Hepatic encephalopathy (HE) is a brain dysfunction caused by liver insufficiency and/or portosystemic shunts. Between 30%-40% of patients with cirrhosis will present overt HE during their lifetime. While the pathophysiology of HE is not entirely understood, three critical factors have been identified: hyperammonaemia, systemic inflammation and oxidative stress by glutaminase gene alterations. Minimal HE is defined by the presence of signs of cognitive abnormalities in a patient without asterixis or disorientation; it can only be diagnosed with neuropsychological or psychometric tests. The diagnosis of overt HE is based on clinical examination with clinical scales.

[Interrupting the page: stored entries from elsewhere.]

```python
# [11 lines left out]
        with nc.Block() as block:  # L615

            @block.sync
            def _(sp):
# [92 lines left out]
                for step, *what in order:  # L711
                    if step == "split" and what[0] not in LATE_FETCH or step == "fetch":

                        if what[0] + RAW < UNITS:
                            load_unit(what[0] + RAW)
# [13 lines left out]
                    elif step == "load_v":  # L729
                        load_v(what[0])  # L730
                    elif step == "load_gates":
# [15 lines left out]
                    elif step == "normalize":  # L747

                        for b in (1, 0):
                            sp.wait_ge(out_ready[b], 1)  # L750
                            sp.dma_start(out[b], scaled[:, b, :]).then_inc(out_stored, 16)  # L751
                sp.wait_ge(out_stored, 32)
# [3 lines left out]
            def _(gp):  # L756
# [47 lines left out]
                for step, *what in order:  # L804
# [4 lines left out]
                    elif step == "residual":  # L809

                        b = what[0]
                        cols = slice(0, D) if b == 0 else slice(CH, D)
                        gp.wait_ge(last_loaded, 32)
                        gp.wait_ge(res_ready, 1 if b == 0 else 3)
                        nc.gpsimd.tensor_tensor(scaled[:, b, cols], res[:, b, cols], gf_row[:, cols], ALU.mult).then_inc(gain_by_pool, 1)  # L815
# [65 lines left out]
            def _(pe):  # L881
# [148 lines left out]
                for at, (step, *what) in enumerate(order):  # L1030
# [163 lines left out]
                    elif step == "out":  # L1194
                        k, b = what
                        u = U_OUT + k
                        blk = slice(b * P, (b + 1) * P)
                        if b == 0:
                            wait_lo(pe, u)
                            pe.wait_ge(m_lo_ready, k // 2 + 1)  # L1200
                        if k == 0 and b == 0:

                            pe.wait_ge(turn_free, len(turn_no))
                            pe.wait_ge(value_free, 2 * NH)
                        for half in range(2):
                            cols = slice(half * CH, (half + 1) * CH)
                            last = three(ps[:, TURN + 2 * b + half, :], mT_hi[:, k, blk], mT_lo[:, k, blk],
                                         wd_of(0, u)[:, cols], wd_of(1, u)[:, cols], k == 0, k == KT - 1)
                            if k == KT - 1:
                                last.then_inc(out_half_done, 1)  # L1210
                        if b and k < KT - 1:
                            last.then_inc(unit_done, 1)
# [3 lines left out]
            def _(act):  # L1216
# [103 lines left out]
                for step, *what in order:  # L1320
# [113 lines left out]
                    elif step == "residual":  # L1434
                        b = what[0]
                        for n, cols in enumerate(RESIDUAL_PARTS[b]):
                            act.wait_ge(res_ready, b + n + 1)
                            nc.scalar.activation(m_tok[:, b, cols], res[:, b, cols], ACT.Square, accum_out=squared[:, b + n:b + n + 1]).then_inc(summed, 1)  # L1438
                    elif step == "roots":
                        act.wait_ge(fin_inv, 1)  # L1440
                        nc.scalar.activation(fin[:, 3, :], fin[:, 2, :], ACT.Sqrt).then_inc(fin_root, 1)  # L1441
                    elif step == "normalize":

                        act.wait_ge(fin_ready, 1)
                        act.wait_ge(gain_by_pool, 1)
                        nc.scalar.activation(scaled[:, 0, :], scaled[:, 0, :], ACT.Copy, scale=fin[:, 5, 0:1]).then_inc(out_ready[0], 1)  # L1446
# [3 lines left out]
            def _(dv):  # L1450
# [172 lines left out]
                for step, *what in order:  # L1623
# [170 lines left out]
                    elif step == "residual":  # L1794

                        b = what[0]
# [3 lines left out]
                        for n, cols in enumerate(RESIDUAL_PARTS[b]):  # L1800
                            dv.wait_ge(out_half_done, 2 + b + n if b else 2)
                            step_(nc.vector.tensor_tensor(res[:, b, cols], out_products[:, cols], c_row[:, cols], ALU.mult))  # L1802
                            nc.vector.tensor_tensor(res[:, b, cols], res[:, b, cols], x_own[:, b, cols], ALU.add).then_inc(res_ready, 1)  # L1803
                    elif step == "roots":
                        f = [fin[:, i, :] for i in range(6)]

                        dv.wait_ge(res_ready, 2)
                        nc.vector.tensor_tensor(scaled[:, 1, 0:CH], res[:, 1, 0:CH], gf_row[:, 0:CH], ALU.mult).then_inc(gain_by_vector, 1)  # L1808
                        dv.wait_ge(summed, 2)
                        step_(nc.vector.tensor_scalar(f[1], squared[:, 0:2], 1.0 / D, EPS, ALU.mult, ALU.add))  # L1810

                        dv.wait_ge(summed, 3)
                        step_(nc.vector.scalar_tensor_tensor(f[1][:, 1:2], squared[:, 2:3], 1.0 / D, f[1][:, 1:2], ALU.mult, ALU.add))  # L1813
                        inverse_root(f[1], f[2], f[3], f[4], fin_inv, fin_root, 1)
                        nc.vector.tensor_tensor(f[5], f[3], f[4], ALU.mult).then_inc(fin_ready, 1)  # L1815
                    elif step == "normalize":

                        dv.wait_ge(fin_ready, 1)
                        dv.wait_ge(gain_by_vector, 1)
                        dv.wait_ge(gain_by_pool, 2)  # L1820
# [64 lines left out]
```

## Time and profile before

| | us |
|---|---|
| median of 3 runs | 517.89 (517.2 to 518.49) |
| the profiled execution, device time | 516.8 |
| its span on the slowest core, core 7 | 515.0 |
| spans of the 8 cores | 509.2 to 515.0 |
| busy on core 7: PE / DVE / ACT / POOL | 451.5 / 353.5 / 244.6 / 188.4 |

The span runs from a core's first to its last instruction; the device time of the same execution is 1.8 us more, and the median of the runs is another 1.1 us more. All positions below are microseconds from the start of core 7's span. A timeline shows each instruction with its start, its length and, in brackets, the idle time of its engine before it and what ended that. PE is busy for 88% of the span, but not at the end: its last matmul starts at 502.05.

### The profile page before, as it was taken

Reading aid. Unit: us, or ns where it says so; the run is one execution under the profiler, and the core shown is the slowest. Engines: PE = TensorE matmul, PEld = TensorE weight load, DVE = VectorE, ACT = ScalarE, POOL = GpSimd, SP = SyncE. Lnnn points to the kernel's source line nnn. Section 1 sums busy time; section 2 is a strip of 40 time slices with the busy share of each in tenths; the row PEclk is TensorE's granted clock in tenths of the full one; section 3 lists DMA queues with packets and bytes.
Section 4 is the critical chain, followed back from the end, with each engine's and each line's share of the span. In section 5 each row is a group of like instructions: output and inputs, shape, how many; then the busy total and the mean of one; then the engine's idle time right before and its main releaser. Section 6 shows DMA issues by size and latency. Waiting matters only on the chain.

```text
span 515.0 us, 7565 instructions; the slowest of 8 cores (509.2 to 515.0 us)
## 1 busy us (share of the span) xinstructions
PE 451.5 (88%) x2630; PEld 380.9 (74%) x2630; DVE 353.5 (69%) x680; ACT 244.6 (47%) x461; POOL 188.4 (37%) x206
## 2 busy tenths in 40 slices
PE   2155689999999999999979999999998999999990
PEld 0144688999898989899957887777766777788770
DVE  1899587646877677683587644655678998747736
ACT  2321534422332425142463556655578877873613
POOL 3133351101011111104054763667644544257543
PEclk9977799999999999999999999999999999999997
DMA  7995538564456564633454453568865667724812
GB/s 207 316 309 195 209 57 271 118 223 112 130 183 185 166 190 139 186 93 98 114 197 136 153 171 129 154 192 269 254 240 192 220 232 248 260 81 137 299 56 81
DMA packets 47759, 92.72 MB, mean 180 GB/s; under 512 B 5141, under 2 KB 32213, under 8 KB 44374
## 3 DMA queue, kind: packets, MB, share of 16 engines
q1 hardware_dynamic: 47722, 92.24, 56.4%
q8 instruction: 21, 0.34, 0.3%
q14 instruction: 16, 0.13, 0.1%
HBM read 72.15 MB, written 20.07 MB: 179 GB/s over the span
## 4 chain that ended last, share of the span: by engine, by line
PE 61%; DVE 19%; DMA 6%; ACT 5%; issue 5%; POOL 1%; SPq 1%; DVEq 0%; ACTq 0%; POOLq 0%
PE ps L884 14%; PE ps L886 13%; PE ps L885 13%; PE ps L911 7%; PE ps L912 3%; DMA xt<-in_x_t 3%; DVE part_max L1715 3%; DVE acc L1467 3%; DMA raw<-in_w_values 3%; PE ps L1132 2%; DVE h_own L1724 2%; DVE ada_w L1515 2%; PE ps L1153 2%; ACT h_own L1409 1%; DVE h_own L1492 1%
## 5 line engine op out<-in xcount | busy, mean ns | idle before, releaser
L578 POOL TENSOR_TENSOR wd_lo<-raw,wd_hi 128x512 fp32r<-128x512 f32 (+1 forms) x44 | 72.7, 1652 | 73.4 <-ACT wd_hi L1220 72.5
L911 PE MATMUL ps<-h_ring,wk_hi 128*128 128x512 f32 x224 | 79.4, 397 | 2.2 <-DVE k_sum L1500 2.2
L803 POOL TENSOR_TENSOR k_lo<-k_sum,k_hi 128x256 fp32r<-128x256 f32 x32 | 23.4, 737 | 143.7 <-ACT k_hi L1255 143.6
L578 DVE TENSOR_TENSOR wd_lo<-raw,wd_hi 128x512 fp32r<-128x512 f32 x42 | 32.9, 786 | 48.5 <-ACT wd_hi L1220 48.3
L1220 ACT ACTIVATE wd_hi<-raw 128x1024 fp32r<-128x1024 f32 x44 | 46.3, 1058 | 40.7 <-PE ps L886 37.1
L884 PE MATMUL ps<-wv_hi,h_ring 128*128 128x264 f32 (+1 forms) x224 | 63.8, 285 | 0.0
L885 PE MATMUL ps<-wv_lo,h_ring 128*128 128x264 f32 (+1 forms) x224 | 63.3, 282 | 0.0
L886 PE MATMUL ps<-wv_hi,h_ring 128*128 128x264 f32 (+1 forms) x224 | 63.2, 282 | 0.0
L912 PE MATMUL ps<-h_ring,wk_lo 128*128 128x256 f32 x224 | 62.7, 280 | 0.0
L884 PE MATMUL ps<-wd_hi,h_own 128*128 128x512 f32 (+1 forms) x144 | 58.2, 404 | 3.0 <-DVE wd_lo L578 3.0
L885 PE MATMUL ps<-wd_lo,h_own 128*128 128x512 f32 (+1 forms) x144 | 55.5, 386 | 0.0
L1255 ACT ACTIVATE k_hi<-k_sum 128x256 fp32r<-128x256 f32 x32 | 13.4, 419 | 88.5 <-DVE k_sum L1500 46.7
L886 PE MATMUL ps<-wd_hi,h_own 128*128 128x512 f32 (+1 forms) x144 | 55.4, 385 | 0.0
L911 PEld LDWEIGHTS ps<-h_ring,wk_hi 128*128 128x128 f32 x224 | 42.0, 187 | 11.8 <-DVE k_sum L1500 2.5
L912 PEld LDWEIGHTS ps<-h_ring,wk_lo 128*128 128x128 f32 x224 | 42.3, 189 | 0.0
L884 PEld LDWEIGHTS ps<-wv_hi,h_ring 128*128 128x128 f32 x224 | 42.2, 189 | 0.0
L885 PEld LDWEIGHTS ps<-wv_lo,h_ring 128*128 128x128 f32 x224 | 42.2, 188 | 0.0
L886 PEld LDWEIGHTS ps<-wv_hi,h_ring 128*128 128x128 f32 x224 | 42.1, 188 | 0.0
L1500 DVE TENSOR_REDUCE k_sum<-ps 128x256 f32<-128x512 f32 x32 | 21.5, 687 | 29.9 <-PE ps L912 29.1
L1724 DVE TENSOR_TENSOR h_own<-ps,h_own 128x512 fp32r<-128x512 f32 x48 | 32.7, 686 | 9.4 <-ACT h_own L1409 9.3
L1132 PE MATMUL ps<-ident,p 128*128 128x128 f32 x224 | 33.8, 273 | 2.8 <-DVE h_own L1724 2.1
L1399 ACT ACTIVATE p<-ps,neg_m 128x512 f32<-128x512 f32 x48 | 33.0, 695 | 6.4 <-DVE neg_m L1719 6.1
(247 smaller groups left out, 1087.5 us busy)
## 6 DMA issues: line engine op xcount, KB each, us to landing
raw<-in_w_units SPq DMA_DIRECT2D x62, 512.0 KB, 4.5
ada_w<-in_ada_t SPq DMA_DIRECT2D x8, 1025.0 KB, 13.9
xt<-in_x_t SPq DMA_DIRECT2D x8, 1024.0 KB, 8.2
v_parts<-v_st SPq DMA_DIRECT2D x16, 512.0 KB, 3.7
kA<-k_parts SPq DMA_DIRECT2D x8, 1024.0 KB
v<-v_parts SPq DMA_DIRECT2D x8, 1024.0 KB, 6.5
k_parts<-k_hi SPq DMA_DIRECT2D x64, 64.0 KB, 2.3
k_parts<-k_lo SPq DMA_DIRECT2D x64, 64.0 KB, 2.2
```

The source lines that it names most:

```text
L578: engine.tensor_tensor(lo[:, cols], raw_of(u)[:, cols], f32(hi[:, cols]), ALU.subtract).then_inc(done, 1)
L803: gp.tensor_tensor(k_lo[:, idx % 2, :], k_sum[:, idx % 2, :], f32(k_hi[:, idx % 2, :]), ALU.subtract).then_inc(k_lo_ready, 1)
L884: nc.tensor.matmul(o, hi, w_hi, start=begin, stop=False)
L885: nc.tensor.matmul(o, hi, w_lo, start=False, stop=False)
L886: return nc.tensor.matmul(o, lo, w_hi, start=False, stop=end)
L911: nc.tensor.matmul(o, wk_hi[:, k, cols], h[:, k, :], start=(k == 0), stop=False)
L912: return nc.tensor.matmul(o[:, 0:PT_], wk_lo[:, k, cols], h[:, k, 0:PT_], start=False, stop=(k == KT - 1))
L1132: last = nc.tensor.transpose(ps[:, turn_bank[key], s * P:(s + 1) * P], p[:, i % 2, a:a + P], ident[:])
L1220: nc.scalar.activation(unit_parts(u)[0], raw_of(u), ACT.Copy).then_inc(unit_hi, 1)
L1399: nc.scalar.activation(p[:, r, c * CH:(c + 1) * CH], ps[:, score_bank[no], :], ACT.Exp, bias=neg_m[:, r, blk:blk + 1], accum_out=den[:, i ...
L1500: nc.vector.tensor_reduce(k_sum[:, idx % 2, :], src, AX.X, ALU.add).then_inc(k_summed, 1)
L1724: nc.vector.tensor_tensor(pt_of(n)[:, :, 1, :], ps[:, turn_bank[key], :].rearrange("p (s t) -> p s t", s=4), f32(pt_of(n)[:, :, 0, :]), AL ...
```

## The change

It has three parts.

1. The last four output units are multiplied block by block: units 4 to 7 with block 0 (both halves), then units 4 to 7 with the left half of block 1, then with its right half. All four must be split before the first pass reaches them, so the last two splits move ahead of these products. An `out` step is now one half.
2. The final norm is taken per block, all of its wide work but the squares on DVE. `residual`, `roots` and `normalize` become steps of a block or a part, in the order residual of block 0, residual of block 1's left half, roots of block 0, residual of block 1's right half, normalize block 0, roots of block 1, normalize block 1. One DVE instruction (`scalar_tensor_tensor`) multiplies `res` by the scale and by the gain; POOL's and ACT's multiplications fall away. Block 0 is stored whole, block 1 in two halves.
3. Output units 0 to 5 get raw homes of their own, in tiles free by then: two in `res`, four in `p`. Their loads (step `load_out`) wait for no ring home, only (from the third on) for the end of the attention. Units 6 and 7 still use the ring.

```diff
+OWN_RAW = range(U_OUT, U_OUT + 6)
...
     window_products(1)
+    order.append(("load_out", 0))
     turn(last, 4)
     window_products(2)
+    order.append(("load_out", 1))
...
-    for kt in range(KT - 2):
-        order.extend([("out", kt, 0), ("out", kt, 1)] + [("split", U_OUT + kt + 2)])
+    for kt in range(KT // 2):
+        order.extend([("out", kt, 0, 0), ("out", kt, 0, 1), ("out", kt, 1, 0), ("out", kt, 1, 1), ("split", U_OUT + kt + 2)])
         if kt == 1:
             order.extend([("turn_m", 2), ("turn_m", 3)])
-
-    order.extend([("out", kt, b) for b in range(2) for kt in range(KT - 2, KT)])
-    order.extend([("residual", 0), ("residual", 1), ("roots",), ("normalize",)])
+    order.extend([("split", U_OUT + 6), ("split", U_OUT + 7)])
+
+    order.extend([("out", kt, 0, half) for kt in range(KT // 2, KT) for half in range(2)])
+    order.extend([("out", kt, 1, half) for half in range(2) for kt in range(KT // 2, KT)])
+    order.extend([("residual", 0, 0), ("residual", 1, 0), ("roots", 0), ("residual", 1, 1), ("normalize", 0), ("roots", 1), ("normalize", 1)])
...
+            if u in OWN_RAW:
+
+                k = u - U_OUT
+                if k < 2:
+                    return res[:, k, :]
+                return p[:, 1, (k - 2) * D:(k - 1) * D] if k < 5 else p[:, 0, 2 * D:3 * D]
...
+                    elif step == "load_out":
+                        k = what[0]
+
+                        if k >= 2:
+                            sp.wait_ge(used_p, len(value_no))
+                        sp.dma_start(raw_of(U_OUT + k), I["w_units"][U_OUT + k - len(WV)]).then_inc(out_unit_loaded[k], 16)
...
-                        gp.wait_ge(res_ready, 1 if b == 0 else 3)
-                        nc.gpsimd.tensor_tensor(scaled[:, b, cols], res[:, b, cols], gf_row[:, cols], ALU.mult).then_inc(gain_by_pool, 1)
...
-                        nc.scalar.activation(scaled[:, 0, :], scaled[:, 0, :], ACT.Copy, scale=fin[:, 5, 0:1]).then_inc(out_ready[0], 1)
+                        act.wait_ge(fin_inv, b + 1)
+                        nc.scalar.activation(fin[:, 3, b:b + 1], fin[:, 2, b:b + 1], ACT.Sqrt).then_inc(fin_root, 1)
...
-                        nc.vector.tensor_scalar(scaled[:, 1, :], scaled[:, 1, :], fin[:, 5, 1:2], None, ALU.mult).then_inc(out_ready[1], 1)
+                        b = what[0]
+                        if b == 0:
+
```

Currently, only overt HE should be routinely treated. The aims of treatment in an acute episode should be to improve the mental status, identify and treat the precipitating factor, reduce duration and limit consequences. Treatment strategies are targeted at reducing ammonia production and/or increasing its elimination. Even though minimal HE has negative effects on the patient's quality of life and effects on prognosis, indications for treatment are still controversial. There are still many unanswered questions regarding the pathophysiology and management of HE. We should also endeavor to develop more accurate and objective diagnostic methods for overt HE that would permit early detection and help improve outcomes on quality of life and economic burden.

Keywords: Classification; Diagnosis; Liver cirrhosis; Physiopathology; Therapeutics.